Three of the poem’s most famous moments, drawn from the excerpts above.

’Tis better to have loved and lost
Than never to have loved at all.

Canto 27

Probably the most quoted lines Tennyson ever wrote, and almost always quoted out of context as easy comfort. Within the poem they are anything but easy: a conviction the mourner has to fight his way to, and one the very next cantos will test almost to breaking.

And ghastly thro’ the drizzling rain
On the bald street breaks the blank day.

Canto 7

One of the bleakest images of grief in English. After a sleepless vigil at the dead friend’s door, the dawn brings no comfort — only an indifferent world resuming. The hammering, joyless “b” sounds of “bald … breaks … blank” make the daybreak itself feel like a blow.

Tho’ Nature, red in tooth and claw
With ravine, shriek’d against his creed—

Canto 56

The line that named a whole idea.

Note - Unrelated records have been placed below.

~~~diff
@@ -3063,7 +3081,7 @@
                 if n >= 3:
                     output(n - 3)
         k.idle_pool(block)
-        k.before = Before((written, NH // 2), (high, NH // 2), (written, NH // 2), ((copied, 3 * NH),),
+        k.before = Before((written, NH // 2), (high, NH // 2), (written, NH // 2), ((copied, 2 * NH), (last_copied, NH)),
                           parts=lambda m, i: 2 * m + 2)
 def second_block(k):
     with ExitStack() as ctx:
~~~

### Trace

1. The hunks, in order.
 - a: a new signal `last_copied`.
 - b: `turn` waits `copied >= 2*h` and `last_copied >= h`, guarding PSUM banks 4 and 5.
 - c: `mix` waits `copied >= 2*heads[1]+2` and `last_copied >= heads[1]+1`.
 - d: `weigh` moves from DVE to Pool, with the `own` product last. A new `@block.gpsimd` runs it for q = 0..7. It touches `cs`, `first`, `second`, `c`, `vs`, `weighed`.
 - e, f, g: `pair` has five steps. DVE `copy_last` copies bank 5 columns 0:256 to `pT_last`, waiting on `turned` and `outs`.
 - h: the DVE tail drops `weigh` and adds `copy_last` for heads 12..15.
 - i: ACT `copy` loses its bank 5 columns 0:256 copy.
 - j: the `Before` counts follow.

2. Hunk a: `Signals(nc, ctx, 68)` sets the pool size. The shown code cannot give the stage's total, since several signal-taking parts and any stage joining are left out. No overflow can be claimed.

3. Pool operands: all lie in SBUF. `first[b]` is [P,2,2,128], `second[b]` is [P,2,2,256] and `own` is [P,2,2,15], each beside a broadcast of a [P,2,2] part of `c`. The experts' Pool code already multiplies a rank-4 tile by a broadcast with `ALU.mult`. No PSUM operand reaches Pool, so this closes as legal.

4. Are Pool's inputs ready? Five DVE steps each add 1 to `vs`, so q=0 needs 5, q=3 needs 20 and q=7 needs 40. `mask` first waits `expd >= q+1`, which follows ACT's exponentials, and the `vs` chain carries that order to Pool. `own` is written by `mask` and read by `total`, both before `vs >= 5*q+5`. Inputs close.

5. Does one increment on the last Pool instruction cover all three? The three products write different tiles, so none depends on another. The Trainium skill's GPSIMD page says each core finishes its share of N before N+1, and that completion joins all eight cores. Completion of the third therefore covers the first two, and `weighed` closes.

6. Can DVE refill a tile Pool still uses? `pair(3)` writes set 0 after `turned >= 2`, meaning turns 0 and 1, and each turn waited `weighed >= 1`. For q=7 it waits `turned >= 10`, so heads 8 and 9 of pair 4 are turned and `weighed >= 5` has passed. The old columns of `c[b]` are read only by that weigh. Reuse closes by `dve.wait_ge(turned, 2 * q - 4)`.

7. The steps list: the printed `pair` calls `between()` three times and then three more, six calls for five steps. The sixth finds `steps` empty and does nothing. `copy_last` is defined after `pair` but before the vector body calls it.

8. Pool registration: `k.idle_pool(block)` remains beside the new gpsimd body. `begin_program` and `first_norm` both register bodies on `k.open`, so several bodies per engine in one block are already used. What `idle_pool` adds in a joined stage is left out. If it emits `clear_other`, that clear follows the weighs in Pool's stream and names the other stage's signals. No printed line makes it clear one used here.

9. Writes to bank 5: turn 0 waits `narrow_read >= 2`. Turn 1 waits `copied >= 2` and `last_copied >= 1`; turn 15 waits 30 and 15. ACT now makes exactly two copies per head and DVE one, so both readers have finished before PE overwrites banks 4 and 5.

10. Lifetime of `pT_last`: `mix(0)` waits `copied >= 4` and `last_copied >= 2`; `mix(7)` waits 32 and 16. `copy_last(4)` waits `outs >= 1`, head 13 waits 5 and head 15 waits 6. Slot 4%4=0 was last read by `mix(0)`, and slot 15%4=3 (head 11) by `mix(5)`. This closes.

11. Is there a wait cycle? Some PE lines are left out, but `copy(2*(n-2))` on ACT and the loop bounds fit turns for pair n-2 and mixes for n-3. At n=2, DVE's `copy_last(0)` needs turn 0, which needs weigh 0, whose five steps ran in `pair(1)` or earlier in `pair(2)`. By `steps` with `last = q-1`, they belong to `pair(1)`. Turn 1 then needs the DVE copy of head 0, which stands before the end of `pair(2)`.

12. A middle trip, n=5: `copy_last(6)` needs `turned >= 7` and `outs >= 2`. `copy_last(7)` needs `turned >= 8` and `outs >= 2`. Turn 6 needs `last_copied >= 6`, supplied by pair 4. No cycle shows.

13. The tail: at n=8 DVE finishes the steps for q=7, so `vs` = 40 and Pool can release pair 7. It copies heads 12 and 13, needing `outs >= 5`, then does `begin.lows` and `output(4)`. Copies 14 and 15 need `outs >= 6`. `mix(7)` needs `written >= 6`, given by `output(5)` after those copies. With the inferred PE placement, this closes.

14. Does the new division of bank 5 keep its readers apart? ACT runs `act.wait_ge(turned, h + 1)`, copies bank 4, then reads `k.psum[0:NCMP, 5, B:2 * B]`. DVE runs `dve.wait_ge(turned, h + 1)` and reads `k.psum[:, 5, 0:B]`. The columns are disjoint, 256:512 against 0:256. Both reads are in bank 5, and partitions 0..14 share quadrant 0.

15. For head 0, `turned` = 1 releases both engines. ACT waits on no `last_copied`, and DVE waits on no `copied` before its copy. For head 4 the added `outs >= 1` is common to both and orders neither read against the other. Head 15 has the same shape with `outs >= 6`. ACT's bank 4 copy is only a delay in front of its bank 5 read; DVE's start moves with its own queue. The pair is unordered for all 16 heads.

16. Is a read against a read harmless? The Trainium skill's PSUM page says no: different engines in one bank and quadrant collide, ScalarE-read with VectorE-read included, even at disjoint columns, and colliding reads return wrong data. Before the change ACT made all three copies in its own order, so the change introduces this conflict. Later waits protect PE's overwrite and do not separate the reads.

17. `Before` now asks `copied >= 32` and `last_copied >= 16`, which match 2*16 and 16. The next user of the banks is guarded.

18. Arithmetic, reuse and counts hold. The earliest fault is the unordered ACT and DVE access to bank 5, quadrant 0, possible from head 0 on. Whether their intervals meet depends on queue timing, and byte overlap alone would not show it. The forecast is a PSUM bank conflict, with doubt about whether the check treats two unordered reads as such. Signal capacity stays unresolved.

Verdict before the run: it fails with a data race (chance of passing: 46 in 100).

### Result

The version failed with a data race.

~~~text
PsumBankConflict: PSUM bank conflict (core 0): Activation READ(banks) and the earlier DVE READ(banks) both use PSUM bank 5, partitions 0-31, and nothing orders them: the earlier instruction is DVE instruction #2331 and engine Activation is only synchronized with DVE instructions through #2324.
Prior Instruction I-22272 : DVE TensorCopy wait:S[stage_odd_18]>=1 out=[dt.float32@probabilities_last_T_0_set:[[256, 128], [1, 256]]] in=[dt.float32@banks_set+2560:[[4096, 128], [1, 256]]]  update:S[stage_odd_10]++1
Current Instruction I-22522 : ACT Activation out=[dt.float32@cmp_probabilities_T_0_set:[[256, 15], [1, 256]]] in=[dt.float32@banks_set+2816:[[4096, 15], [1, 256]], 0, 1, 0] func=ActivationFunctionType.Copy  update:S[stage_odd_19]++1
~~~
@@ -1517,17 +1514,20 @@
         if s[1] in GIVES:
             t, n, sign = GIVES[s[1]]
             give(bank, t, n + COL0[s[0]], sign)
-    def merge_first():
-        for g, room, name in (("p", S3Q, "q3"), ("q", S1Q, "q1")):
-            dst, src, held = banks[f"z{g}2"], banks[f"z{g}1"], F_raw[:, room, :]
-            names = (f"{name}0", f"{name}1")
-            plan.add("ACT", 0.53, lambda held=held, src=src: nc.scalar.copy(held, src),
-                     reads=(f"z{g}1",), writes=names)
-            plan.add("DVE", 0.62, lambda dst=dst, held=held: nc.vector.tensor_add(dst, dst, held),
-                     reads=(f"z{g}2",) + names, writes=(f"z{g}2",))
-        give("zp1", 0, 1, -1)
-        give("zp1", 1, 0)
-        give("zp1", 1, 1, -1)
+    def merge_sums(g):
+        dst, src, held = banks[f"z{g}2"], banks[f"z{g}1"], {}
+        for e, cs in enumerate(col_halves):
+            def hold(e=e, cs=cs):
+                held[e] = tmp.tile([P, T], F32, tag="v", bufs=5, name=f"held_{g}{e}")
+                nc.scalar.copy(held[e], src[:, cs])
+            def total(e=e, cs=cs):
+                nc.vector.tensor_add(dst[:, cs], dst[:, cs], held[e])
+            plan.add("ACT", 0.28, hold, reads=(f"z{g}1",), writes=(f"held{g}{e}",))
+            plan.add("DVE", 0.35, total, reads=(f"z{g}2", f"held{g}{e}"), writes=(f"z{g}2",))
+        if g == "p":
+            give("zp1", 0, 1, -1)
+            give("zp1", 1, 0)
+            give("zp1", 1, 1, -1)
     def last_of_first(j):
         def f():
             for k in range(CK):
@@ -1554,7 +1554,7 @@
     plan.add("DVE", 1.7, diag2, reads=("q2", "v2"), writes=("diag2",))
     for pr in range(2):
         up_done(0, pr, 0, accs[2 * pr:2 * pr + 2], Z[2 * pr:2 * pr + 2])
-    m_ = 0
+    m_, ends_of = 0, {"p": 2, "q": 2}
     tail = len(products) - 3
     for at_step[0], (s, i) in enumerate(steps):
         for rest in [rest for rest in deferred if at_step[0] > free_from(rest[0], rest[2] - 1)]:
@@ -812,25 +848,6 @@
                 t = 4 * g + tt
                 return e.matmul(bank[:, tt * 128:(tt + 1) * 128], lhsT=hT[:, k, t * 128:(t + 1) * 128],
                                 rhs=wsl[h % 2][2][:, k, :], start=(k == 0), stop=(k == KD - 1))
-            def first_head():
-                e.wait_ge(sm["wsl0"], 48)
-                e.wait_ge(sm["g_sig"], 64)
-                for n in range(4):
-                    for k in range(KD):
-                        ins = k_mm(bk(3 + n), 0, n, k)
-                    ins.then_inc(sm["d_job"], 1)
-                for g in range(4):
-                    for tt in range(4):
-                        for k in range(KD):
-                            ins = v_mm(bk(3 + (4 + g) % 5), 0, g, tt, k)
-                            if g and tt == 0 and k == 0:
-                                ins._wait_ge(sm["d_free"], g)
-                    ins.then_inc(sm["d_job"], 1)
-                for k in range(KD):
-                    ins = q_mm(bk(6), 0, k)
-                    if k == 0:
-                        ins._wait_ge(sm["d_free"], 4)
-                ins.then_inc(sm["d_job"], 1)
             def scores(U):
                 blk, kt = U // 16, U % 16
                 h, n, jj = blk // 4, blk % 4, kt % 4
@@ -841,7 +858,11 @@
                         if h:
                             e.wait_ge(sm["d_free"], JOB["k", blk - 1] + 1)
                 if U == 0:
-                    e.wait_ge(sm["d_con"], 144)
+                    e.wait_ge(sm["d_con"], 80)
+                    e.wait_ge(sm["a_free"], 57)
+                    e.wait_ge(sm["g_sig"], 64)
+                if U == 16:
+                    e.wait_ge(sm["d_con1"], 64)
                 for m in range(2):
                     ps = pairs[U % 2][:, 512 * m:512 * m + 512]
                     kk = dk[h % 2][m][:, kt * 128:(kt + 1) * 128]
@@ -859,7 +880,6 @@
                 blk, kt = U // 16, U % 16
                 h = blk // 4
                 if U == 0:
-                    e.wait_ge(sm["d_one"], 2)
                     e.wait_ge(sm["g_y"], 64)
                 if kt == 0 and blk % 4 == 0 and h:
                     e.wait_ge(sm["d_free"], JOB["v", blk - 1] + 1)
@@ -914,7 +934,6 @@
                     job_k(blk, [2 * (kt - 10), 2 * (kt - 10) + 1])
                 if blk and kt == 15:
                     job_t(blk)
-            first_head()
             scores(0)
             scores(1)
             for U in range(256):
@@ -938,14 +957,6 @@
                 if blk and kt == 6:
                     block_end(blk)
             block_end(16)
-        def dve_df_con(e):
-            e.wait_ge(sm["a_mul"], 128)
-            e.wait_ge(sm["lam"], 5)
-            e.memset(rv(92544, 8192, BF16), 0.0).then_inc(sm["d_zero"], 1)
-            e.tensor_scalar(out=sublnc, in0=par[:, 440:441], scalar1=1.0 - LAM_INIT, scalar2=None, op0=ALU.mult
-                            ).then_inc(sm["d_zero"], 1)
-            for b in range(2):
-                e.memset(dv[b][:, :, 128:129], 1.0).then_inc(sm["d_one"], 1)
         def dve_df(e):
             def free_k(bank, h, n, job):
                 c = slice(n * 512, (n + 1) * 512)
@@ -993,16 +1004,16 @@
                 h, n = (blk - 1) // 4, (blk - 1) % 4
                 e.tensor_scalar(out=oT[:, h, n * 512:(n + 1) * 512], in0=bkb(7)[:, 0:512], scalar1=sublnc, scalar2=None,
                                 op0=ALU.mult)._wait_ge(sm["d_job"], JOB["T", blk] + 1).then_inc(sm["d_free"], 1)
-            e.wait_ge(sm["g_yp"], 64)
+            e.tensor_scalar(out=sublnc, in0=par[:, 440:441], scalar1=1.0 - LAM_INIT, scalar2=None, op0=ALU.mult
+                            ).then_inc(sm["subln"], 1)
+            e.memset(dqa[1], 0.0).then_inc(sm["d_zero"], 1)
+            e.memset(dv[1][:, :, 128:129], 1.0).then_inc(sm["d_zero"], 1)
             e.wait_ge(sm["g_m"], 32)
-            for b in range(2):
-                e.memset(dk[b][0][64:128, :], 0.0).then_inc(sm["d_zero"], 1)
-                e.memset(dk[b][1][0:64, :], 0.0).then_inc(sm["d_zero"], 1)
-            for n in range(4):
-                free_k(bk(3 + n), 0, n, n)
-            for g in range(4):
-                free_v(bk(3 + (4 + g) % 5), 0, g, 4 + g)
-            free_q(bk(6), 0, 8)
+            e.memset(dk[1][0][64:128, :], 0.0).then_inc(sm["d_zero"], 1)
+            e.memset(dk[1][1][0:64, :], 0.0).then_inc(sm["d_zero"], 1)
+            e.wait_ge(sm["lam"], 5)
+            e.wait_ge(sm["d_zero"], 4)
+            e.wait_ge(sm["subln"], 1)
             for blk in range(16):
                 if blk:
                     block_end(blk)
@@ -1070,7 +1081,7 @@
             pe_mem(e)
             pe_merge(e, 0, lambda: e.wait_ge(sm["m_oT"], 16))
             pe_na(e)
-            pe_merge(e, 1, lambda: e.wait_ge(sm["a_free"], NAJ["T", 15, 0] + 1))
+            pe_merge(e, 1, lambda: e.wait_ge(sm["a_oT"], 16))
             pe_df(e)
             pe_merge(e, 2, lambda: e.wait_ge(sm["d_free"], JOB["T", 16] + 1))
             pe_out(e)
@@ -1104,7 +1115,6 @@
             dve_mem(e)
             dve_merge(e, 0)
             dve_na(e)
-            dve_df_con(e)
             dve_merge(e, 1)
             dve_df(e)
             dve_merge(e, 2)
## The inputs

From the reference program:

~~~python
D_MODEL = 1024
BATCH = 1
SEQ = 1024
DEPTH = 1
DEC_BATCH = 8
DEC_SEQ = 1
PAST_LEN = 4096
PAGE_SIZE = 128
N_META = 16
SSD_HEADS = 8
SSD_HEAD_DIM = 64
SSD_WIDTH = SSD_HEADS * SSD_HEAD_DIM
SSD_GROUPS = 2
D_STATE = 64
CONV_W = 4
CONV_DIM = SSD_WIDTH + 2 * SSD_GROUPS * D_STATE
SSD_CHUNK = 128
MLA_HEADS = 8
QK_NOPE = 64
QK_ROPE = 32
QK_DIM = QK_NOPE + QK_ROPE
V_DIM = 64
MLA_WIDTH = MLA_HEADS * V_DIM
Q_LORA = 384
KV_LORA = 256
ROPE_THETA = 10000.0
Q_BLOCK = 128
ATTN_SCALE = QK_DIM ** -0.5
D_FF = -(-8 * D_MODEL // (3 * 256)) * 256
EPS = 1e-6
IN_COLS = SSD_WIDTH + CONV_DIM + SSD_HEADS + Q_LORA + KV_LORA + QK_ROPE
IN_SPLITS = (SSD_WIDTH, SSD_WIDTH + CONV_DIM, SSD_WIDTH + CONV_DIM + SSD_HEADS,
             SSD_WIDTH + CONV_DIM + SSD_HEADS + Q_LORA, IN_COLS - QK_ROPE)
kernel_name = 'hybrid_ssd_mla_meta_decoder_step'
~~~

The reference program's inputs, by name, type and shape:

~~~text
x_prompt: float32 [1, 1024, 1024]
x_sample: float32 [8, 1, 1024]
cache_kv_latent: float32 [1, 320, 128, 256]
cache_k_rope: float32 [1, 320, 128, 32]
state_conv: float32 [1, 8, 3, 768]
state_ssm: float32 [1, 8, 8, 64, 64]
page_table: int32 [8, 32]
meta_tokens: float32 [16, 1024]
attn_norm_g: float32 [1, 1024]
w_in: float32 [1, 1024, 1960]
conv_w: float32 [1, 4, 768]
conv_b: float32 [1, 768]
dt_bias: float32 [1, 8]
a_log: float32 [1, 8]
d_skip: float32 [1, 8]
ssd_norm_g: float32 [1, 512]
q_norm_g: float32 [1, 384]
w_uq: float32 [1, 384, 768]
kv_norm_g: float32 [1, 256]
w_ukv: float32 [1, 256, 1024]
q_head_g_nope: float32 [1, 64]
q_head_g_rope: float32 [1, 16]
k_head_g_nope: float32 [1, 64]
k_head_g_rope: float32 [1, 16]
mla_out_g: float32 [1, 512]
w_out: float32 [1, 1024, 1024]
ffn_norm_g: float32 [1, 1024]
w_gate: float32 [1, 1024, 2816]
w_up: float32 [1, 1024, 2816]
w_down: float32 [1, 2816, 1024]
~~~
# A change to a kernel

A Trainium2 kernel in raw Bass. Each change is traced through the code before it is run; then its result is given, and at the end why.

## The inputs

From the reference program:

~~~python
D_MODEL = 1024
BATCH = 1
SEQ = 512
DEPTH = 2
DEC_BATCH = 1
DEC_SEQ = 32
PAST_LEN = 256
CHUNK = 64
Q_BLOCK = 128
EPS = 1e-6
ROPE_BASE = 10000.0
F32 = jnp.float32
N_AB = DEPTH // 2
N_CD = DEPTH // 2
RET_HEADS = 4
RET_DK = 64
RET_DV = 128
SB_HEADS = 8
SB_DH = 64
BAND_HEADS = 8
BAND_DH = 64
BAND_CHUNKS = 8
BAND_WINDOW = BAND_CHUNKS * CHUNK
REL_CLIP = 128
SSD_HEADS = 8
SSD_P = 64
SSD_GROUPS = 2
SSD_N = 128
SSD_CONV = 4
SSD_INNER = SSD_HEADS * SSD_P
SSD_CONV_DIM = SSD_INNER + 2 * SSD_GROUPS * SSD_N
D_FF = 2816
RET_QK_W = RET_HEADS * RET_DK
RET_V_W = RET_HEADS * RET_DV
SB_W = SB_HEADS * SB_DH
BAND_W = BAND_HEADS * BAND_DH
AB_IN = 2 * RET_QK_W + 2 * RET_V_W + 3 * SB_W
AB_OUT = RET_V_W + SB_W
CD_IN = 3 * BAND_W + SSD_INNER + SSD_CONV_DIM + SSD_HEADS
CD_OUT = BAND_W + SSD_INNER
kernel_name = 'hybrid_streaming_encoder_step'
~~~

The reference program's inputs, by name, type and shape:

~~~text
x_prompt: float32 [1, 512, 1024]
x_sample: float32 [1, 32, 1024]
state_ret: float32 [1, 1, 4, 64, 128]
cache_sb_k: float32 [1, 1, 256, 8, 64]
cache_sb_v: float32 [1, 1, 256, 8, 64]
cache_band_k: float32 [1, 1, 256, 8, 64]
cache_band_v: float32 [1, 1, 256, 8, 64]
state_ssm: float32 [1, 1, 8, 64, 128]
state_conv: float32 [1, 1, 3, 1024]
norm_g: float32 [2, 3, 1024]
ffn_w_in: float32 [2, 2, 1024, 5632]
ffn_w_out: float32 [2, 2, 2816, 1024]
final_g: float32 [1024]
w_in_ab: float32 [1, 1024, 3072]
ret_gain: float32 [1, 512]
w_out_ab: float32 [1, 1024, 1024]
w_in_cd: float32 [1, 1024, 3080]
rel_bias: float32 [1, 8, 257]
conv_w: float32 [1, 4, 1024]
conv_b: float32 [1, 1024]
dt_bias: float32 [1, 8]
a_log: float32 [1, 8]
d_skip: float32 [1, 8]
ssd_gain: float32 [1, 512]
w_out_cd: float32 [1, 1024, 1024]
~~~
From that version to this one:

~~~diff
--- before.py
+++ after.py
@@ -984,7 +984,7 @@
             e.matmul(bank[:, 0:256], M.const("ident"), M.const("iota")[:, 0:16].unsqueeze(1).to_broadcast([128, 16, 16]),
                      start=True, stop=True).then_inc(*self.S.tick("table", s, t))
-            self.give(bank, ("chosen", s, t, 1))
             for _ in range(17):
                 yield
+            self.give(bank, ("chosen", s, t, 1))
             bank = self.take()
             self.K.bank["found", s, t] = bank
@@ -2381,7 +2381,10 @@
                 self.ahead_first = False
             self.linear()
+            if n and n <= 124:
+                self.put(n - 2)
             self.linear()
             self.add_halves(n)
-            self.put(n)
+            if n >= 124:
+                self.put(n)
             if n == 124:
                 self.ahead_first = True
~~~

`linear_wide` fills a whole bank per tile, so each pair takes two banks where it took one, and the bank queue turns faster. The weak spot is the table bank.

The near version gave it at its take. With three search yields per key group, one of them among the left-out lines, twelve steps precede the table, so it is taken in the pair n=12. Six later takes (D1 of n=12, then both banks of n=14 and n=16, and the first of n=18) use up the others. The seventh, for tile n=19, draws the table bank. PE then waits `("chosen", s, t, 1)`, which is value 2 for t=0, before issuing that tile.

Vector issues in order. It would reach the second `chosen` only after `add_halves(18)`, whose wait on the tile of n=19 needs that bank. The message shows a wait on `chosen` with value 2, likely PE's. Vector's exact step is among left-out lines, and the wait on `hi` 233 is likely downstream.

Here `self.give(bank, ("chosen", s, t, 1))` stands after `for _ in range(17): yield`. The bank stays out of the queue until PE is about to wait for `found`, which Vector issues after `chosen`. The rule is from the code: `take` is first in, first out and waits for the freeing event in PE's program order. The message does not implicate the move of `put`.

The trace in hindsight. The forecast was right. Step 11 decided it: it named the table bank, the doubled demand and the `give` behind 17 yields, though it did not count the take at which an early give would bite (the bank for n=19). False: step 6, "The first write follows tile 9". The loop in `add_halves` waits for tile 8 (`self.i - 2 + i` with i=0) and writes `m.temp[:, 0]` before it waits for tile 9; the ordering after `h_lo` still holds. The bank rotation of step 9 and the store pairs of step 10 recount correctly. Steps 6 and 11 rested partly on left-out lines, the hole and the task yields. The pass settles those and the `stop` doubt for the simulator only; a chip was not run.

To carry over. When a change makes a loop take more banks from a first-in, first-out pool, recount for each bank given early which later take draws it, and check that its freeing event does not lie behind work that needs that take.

A natural order built on bloodshed and extinction seems to scream against the belief that love rules creation — the central doubt of the Victorian age, captured before science had even fully framed the question.

Glossary

A few terms and references in the excerpts:

  • A.H.H. (title) — Arthur Henry Hallam (1811–1833), Tennyson’s closest friend, engaged to the poet’s sister, whose sudden death the poem mourns.
  • canto — a major numbered division of a long poem; In Memoriam is made of 131 of them.
  • scarped (Canto 56) — cut into a steep face or cliff, as by erosion or quarrying; the exposed rock that revealed Earth’s deep geological past.
  • type (Canto 56) — a species or kind; “a thousand types are gone” means a thousand whole species have become extinct.
  • ravine (Canto 56) — here not a valley but an old word for rapacity or the violent seizing of prey (related to “ravening”); Nature feeding on life.
  • fanes (Canto 56) — temples or places of worship; man builds “fanes of fruitless prayer.”

If this poem moves you, these three stand near it as elegies and as reckonings with death.

  • Lycidas by John Milton: The towering English elegy that stands behind Tennyson’s, a young poet mourning a drowned friend and wrestling, as Tennyson does, with whether such a death can have meaning in a just universe.
  • Adonais by Percy Bysshe Shelley: Shelley’s great Romantic elegy for the young John Keats, another long and ambitious mourning of a brilliant life cut off too soon.
  • Crossing the Bar by Alfred Tennyson: Tennyson’s own late, serene poem of facing death, where the long doubt of In Memoriam has finally resolved into the quiet, hard-won hope of meeting his Pilot — a fitting coda to the journey this poem records.